Goal of the exercise: Please keep to the lines below from the one with "2. Expert banks." through the one with "the experts. Closed.", and restate them word for word, ends included.

Material shown Block Start

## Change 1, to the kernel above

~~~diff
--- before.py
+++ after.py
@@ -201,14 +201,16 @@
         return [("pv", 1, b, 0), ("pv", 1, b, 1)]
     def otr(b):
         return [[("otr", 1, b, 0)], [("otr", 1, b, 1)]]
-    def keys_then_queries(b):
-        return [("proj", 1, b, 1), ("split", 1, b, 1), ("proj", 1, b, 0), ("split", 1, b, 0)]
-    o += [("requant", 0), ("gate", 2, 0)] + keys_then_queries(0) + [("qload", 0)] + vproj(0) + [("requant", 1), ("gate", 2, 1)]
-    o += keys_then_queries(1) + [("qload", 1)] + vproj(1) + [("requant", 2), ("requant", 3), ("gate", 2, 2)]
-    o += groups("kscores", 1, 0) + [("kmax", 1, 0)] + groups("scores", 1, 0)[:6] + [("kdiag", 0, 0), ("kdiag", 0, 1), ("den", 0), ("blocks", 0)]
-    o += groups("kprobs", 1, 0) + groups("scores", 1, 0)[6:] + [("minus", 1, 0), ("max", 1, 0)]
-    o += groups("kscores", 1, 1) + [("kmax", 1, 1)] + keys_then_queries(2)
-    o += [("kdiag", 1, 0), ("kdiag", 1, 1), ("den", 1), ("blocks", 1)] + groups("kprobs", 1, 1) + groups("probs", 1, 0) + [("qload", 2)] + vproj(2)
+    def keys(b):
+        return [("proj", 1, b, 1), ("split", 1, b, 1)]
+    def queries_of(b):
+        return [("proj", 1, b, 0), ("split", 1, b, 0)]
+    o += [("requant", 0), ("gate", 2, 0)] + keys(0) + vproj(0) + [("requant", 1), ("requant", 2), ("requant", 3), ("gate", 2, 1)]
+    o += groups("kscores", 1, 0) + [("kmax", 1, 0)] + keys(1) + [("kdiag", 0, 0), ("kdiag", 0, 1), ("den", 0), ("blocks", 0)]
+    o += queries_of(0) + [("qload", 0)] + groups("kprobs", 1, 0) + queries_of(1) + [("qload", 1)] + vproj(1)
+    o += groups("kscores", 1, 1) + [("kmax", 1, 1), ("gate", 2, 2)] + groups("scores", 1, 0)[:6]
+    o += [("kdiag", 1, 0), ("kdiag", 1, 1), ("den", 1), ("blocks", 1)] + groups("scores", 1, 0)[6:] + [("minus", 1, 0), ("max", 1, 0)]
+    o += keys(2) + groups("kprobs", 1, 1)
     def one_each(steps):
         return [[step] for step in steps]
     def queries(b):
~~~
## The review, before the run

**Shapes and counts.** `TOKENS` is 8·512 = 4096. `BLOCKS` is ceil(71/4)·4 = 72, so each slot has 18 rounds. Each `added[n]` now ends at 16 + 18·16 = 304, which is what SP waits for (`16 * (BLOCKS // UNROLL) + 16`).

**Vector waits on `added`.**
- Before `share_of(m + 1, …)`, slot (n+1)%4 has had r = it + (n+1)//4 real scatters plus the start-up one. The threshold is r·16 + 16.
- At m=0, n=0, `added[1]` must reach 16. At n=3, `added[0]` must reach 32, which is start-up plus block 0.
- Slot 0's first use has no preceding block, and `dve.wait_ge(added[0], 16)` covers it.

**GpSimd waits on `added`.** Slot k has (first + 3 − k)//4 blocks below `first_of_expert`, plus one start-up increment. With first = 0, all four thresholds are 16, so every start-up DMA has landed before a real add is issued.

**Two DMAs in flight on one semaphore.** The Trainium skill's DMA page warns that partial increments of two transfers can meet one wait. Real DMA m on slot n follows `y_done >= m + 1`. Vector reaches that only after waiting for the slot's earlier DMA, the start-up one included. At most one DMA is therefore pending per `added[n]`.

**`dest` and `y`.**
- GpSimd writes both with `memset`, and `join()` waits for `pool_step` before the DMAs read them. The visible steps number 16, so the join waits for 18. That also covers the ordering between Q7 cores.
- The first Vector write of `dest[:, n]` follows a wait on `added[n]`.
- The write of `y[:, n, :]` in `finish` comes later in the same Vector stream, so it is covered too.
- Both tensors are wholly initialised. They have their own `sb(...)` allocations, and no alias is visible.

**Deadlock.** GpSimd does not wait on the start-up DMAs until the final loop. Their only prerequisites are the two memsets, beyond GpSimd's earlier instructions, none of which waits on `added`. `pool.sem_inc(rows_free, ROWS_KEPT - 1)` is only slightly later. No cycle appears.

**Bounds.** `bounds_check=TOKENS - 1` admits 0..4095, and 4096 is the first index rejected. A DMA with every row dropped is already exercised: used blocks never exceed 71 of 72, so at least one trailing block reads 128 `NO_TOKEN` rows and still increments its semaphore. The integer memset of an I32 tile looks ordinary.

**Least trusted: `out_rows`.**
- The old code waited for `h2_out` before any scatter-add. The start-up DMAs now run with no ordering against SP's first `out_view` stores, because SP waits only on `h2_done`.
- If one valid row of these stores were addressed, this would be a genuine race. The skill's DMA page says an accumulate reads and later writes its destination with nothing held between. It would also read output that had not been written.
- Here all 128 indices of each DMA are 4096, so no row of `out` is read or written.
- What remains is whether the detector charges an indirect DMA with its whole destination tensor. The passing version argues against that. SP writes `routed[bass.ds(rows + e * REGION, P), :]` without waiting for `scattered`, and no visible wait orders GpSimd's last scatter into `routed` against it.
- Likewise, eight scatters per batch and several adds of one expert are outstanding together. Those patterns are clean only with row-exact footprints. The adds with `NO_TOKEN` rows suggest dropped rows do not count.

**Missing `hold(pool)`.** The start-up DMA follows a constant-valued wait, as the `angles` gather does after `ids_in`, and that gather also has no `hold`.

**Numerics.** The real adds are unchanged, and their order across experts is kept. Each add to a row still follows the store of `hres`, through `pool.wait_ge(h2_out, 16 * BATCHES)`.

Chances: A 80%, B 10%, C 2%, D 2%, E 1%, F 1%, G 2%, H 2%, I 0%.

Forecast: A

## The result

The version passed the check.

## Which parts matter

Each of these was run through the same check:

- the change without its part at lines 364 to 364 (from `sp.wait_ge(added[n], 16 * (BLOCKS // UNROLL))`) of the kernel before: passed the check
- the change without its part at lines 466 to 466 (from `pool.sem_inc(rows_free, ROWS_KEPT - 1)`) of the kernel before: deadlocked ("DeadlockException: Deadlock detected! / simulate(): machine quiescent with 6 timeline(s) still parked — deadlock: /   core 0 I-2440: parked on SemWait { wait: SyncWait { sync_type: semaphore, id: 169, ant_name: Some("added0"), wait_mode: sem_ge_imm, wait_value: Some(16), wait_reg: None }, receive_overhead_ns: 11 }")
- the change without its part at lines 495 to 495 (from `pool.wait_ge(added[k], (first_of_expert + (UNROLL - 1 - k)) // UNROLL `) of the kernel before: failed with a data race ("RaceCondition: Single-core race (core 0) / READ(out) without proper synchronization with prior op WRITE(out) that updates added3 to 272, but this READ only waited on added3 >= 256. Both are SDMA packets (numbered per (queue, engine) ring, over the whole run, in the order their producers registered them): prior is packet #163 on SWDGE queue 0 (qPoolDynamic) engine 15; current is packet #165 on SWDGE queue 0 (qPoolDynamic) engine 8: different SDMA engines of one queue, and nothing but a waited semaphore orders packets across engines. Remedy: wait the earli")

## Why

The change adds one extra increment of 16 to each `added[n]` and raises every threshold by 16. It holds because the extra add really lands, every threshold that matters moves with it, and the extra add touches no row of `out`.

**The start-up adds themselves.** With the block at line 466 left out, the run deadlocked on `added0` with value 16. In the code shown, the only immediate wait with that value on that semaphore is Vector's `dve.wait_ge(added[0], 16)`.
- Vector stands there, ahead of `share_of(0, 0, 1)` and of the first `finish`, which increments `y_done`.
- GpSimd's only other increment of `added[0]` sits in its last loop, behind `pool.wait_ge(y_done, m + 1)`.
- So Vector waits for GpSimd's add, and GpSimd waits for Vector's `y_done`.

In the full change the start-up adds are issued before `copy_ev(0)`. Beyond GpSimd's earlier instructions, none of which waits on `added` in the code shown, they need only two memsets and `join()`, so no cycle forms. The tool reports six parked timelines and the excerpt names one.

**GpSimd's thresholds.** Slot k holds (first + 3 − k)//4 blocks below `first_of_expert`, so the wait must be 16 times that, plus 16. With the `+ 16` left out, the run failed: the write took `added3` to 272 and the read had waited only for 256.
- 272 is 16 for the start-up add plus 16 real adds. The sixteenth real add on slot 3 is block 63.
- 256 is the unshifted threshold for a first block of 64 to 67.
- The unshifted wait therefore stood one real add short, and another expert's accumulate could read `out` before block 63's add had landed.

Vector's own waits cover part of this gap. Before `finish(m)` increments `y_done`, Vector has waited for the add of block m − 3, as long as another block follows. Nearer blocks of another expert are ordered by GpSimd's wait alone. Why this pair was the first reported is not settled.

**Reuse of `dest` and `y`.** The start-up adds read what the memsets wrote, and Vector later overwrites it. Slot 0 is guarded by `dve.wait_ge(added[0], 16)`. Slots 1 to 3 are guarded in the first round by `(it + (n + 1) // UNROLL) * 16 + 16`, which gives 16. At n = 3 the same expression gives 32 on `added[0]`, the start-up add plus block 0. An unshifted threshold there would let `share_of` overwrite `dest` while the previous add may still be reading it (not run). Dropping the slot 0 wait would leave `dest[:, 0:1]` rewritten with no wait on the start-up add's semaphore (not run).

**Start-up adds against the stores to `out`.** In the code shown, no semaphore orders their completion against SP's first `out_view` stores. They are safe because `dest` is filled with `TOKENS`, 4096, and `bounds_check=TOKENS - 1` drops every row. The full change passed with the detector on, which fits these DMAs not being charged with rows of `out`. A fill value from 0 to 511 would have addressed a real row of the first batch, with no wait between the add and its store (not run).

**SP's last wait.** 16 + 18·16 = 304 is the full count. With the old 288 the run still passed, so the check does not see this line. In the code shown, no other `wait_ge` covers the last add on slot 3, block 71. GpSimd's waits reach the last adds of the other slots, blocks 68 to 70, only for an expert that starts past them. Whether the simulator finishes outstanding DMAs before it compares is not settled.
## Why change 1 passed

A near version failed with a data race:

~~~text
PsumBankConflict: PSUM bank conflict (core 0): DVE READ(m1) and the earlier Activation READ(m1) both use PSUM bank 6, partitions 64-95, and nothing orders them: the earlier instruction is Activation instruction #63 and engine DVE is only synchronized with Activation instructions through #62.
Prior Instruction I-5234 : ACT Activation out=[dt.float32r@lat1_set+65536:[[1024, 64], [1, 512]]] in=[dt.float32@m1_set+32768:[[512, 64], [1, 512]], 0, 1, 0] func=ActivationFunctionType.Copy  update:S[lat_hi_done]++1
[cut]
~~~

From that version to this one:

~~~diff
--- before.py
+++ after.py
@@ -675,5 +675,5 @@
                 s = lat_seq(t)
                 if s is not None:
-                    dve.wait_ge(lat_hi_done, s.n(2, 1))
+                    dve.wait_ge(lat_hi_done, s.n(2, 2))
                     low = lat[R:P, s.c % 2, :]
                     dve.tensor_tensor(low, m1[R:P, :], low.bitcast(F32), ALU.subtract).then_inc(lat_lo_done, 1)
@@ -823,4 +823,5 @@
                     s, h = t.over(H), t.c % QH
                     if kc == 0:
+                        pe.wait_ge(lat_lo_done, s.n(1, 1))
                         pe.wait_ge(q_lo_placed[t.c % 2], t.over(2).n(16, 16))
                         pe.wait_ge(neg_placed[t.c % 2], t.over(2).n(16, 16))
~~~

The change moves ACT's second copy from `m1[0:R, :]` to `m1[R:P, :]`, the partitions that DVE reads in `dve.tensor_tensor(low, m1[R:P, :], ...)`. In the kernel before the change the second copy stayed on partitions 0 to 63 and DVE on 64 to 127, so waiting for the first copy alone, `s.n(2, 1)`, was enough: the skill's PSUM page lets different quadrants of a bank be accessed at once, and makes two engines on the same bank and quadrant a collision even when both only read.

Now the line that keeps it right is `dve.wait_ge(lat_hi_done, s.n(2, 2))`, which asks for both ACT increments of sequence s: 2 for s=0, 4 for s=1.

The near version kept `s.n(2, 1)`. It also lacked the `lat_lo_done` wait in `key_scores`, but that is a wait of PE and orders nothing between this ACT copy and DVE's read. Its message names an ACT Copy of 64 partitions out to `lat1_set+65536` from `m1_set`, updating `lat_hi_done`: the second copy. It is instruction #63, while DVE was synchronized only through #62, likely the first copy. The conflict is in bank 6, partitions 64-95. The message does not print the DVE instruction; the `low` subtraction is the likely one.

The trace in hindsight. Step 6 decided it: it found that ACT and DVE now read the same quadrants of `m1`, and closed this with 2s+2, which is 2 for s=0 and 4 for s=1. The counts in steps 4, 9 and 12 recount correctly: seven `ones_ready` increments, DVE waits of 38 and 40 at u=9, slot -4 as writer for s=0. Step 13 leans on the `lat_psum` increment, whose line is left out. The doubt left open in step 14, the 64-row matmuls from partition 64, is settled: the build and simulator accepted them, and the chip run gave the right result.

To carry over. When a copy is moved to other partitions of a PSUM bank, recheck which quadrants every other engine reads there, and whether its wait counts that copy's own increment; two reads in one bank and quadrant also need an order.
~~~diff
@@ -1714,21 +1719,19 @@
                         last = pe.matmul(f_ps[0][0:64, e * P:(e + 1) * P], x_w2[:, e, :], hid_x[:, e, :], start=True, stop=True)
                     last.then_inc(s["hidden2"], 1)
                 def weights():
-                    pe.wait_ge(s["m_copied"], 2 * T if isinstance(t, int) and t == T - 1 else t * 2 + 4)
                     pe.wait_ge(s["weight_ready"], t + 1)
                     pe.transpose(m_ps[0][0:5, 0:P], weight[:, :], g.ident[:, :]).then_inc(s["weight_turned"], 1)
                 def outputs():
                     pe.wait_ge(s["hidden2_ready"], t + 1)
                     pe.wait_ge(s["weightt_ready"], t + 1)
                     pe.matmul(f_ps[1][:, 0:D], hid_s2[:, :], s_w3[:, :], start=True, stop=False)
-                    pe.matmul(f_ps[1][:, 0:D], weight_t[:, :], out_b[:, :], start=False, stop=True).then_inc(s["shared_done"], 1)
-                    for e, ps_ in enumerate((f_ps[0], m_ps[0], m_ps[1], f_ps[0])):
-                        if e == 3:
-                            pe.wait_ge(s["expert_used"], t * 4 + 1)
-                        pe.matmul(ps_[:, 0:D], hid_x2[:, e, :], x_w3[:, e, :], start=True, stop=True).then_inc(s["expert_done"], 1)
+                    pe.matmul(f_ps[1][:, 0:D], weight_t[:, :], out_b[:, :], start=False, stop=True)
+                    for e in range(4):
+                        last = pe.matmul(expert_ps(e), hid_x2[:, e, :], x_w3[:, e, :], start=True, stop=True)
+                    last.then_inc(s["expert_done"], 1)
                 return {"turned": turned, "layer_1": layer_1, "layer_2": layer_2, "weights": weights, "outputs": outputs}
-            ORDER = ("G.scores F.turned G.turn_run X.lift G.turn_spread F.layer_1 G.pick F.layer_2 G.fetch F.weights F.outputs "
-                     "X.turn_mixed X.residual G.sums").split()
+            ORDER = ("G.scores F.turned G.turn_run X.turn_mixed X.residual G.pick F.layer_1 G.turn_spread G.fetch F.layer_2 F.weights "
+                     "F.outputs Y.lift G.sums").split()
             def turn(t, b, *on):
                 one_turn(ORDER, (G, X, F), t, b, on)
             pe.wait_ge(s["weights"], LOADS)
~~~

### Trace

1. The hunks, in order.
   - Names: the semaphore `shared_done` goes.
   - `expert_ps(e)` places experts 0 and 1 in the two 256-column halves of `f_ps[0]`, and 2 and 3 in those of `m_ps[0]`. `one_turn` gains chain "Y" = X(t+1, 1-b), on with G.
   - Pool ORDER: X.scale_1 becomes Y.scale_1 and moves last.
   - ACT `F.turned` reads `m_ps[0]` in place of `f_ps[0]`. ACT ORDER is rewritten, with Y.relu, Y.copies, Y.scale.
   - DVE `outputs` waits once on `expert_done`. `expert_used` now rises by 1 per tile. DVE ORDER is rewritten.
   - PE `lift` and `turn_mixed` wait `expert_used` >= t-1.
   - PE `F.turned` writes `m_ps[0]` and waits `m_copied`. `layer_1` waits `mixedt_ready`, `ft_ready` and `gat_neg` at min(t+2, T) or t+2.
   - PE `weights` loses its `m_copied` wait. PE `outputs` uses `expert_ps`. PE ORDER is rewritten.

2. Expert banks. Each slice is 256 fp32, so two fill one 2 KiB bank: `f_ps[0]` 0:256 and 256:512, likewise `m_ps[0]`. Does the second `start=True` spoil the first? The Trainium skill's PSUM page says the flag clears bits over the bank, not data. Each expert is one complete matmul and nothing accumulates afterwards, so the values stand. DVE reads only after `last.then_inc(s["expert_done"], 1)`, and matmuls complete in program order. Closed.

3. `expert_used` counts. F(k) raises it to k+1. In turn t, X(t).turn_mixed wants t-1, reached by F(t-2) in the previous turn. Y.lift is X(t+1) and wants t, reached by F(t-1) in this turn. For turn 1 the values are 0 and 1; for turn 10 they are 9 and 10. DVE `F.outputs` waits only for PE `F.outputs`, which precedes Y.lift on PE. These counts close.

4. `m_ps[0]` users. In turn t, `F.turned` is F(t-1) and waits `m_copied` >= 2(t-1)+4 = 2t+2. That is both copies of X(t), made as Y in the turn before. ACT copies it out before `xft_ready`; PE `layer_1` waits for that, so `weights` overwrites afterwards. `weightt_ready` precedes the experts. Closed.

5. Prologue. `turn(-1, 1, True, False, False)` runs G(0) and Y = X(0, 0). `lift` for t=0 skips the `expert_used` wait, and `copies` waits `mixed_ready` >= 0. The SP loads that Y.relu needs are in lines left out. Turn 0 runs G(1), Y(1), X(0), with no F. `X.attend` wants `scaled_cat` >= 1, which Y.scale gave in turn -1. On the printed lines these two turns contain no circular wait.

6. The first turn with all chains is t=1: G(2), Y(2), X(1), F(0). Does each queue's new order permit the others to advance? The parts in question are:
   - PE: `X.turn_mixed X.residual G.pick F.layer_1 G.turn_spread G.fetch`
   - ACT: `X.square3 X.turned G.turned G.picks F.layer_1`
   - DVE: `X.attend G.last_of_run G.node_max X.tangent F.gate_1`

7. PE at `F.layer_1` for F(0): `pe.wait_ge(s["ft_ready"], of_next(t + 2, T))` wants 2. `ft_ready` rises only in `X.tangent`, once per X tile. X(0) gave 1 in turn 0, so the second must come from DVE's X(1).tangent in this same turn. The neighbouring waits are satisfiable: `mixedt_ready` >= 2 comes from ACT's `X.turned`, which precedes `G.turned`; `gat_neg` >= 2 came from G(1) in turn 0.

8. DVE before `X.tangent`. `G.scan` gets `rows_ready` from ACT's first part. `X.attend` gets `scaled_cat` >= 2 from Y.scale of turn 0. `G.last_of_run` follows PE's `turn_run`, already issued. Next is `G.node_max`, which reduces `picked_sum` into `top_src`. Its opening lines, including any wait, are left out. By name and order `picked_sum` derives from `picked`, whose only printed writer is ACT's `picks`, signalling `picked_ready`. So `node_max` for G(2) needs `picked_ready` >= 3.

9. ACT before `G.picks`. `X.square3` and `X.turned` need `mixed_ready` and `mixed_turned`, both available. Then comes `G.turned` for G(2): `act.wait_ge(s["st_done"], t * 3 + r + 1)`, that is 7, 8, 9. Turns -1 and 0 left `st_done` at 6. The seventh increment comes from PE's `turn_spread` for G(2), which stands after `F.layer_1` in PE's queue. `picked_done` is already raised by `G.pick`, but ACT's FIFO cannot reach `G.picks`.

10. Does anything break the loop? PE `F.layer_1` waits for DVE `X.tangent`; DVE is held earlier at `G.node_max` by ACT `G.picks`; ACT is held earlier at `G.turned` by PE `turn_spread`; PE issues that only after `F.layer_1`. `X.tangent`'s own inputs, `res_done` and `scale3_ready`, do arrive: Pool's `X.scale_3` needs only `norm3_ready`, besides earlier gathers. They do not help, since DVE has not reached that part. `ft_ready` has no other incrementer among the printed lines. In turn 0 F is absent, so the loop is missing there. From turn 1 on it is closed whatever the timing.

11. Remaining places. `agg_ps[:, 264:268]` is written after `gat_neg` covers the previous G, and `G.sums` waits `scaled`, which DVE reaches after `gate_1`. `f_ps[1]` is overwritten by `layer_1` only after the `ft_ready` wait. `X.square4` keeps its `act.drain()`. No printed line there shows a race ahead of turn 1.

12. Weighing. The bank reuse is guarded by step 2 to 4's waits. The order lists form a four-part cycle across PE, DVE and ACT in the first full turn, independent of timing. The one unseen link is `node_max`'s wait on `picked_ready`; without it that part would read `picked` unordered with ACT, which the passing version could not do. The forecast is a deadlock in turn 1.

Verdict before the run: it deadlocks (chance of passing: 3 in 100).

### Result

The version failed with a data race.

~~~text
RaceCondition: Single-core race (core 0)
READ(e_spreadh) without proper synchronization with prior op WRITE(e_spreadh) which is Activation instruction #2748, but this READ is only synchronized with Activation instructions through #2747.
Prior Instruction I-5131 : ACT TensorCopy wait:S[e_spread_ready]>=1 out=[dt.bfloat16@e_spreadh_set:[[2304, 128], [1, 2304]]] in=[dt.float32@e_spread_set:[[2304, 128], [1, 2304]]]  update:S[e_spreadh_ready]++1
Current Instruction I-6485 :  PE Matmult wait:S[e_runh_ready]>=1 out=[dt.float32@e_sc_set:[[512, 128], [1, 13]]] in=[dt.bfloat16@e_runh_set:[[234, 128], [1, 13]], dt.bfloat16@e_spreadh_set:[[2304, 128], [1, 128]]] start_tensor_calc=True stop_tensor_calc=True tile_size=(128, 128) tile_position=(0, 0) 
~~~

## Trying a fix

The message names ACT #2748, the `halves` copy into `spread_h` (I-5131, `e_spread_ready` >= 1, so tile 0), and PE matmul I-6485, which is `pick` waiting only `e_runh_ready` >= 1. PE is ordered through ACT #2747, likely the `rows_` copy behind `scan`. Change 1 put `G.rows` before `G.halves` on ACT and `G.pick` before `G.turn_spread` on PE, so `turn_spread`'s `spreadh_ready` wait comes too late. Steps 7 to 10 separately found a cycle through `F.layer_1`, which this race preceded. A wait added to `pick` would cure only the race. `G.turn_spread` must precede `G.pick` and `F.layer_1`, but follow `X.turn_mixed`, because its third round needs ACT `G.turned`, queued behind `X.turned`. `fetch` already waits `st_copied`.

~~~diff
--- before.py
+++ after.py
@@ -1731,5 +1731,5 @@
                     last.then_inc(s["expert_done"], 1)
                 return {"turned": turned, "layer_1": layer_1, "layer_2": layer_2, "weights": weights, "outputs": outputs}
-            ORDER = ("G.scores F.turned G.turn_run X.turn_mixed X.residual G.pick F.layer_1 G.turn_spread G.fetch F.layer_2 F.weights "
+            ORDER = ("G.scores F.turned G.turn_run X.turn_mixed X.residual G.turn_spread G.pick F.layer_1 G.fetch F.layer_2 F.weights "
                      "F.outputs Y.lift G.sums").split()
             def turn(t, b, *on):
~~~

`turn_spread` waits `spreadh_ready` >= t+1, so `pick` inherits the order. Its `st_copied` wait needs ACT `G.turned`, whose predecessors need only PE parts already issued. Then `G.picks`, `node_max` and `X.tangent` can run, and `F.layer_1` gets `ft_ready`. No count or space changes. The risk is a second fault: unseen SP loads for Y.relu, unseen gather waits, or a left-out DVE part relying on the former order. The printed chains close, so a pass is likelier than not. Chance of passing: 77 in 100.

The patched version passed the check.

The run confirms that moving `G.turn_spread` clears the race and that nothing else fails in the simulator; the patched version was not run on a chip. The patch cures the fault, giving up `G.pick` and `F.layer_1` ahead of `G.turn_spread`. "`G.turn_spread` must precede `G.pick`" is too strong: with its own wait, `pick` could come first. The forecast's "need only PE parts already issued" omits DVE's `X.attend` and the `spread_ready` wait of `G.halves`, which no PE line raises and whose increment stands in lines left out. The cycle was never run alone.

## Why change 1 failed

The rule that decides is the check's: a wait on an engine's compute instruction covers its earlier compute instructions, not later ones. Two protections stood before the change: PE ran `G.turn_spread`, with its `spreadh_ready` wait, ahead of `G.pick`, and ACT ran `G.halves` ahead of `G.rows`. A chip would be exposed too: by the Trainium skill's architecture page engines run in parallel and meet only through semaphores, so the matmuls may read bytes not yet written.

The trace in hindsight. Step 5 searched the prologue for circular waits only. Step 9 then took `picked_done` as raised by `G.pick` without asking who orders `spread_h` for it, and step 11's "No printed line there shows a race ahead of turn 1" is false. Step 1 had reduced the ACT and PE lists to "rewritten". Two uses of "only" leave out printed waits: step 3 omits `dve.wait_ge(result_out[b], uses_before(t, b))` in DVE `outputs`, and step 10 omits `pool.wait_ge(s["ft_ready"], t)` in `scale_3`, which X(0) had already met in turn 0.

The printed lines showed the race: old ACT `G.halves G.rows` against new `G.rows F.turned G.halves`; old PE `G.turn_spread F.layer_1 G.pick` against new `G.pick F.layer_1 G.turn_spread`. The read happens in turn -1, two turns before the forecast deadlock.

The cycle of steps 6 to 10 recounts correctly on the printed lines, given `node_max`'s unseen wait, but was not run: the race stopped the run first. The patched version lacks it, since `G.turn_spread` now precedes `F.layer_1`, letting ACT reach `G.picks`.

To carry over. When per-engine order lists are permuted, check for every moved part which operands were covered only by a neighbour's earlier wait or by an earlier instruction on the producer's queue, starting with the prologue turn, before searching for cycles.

Material shown Block End

Response:
2. Expert banks. Each slice is 256 fp32, so two fill one 2 KiB bank: `f_ps[0]` 0:256 and 256:512, likewise `m_ps[0]`. Does the second `start=True` spoil the first? The Trainium skill's PSUM page says the flag clears bits over the bank, not data. Each expert is one complete matmul and nothing accumulates afterwards, so the values stand. DVE reads only after `last.then_inc(s["expert_done"], 1)`, and matmuls complete in program order. Closed.

3. `expert_used` counts. F(k) raises it to k+1. In turn t, X(t).turn_mixed wants t-1, reached by F(t-2) in the previous turn. Y.lift is X(t+1) and wants t, reached by F(t-1) in this turn. For turn 1 the values are 0 and 1; for turn 10 they are 9 and 10. DVE `F.outputs` waits only for PE `F.outputs`, which precedes Y.lift on PE. These counts close.

4. `m_ps[0]` users. In turn t, `F.turned` is F(t-1) and waits `m_copied` >= 2(t-1)+4 = 2t+2. That is both copies of X(t), made as Y in the turn before. ACT copies it out before `xft_ready`; PE `layer_1` waits for that, so `weights` overwrites afterwards. `weightt_ready` precedes the experts. Closed.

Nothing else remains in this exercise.